All these attacks occurred with Western diplomats at
hand.
After the May attack, India decided she
had had enough and mobilized for war, scrambling planes,
sending warships to the edge of Pakistani territorial
waters and moving troops into an offensive military
border posture. The diplomats came running, among them
Armitage, US Secretary of Defense Donald Rumsfeld and
British Foreign Minister Jack Straw. Together, by means
of "shuttle diplomacy", the diplomats averted a war by
extracting a pledge from Musharraf that not only would
the infiltration over the Line of Control stop, but the
terrorist training camps in Pakistan-administered
Kashmir would be permanently and visibly shut down.
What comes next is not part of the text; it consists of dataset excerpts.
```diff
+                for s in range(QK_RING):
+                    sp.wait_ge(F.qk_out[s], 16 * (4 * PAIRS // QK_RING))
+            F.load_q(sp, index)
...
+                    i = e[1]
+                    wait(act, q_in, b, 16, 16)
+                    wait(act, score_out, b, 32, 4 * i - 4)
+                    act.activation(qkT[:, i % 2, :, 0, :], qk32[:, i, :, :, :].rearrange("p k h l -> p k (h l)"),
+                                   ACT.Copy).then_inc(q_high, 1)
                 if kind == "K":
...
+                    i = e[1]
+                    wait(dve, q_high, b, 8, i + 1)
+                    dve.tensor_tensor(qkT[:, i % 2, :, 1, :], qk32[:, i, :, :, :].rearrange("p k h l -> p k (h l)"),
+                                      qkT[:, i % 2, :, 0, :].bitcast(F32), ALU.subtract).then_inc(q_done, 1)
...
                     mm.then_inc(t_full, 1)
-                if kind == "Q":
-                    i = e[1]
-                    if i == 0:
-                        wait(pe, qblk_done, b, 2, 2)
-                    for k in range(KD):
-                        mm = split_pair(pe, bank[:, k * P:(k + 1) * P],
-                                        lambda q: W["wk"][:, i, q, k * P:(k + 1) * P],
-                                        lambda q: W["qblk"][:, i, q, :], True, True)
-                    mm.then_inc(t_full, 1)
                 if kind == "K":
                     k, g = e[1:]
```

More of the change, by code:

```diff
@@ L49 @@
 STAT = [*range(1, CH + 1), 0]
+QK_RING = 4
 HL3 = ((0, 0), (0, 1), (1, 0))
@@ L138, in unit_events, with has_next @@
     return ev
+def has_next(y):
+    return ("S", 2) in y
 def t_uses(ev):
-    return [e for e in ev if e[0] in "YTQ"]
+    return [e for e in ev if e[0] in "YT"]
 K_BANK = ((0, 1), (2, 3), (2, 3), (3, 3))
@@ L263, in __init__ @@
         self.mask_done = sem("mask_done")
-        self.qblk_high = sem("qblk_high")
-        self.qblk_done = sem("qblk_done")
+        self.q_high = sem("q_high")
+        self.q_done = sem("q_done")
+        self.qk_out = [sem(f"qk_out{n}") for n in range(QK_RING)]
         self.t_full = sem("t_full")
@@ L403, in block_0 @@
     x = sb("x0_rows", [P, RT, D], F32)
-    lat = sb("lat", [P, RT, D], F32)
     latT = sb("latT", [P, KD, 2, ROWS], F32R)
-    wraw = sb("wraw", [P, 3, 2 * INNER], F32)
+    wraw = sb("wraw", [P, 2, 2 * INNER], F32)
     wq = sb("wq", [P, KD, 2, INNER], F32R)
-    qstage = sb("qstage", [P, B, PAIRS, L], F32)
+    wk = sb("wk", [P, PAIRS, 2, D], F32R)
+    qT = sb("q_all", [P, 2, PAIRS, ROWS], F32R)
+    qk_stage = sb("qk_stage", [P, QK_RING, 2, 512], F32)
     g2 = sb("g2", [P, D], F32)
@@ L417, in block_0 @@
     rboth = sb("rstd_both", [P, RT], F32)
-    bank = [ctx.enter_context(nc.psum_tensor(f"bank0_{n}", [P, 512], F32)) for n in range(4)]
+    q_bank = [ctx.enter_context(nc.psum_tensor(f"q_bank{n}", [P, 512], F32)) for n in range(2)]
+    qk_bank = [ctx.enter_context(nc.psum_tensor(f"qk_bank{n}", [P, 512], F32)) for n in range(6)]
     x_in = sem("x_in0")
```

Did it work? In a sense, yes. As
Lieutenant-General Rajinder Singh, head of India's 14th
Corps, told Reuters this week, a mere 200 to 300 rounds
of artillery are being exchanged daily in the Himalayan
region of Ladakh, north of Kashmir, down from 5,000 a
day in May. And the killings of civilians in J&K
dropped from 84 in the month of May to 54 in June,
according to figures compiled by the South Asia
Terrorism Portal.
But then the killings of
civilians went back up in July, to 91. And a month
later, Armitage was back.
The Armitages and the Powells and
the Straws of the world
are not stupid people. They surely realize their "shuttle diplomacy"
in South Asia is no more than a
pro forma dance to a cynical tune - a tune called in
Islamabad. And so long as they continue to step in time,
Musharraf's deadly music may never end.